Ребята предпочли идти пешком, чем ехать вместе со взрослыми. Они, как сорвавшиеся с привязи жеребята, бегали, резвились, боролись между собой, пускались наперегонки. Но Миниигали не было с ними, на этот раз он старался держаться возле старшего брата, который скоро должен был идти в армию. Девушки несколько раз просили Миннигали поиграть на гармошке и удивились тому, что он упорно отказывался.
— Что это с ним? — спросила Тагзима. Она все время поглядывала на телегу, где ехали братья.
— Хочет, чтоб покланялись ему, — сказала Зубаржат.
— Миннигалй вовсе не такой!
— А что это ты его защищаешь? Уж не влюбилась ли? — спросила ее подружка.
— Они парни хоть куда, можно и влюбиться.
— Младший-то занят уж. Закию любит.
— Подумаешь! Ее ведь с нами нет, в ауле осталась. — Тагзима хитро подмигнула: — Не каждая девушка, которая ходит с парнем, выходит за него замуж, и не каждый парень женится на своей девушке. Недаром в песне поется: «Если любишь, люби двоих, одного держи про запас»! Я вам советую: пока молодые, гуляйте вволю!
— Что же ты сама не гуляешь? — спросила Асмабика.
— Если бы я полюбила, то и с двумя бы гуляла. Кого люблю, с тем и гуляю!
Женщины захохотали. Тагзима закрыла глаза и покачала головой:
— Я бы показала, почем сотня гребешков.
Тем временем обоз покосников проехал через березовый лес и стал выезжать на пойму, по которой тянулись необозримые луга. Возле карагайловского луга остановились и начали табориться. Старшие принялись строить шалаши, распрягать лошадей.
Ребятишки бросились к реке, но недолго плескались они в светлой, чистой воде. Надо было помогать взрослым: принести воды, набрать дров — мало ли дела на покосе…
Кое-где на лугу уже посвистывали, позванивали косы. Косари правили и пробовали инструмент, легко, играючи смахивали первые рядки пышного лугового разнотравья. Трава уродилась отличная — сочная, мягкая, душистая.
Тагзима будто случайно оказалась возле Тимергали.
— Вы отдельный шалаш не делаете? — спросила она.
— А зачем он нам? — сказал Тимергали, пробуя косу.
— Семейные строят себе отдельные шалаши! А как вы будете, если Малика-апай приедет?
— Пусть приезжает, ей и в колхозном шалаше места хватит, она у нас не привередливая.

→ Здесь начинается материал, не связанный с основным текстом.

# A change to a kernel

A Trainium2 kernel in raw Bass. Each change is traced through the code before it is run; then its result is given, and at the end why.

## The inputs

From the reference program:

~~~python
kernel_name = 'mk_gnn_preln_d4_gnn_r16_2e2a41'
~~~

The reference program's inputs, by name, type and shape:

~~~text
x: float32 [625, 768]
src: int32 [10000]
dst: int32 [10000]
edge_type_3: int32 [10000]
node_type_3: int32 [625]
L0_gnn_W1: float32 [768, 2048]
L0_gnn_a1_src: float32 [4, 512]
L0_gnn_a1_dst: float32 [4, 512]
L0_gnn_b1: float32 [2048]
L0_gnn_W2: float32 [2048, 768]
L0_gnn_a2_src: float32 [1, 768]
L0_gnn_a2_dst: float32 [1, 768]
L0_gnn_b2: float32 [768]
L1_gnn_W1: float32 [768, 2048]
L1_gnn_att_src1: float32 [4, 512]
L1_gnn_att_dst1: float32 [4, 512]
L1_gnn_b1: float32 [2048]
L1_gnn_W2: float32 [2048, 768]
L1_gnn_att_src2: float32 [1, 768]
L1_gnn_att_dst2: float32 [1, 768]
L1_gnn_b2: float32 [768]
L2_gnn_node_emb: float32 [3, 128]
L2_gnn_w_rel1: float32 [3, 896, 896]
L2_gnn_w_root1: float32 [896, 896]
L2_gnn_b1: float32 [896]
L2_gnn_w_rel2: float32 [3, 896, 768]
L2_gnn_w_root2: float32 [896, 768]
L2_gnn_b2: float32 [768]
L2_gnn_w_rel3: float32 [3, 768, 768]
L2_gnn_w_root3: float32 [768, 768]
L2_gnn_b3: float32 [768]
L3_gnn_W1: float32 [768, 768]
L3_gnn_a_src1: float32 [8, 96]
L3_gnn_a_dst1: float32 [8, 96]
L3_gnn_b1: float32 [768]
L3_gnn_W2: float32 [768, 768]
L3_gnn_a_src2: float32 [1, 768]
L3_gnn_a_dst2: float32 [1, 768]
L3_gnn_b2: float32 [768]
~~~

Заметив Хабибуллу, орудовавшего деревянными граблями, Тагзима принялась точить свою косу. Затем она обкосила траву вокруг большого куста шиповника и снова очутилась около Тимергали:
— Почему ты все один да один?
— Как один?
— Никогда не видела тебя с девушкой. Что же, решил всю жизнь в холостяках ходить? Когда в армию уходишь?
— Как повестку получу.
— Чего ж ты на покос поехал, раз в армию идти?
— Я люблю работать в поле, на покосе особенно — смотри, какая красота на лугу!
— Интересные вы люди… И ты и Миннигали, — засмеялась Тагзима и, взяв большую охапку травы, понесла к колхозникам, строившим шалаш.
Дотемна кипела работа подле шалашей, выстроившихся в ряд на берегу реки. Мужчины заготавливали толстые поленья для ночного костра, ребята таскали ветки, женщины варили суп в казанах, кипятили чай, готовили ужин.
В тот вечер, конечно, не было ни песен, ни танцев. Уставшие не столько от работы, сколько от свежего, пьянящего воздуха, люди, как только поужинали, сразу же повалились спать. Костры погасли, смолкли голоса. Слышно стало фырканье стреноженных лошадей на лугу у реки, стрекотание кузнечиков, комариный писк в шалашах да крик ночных птиц.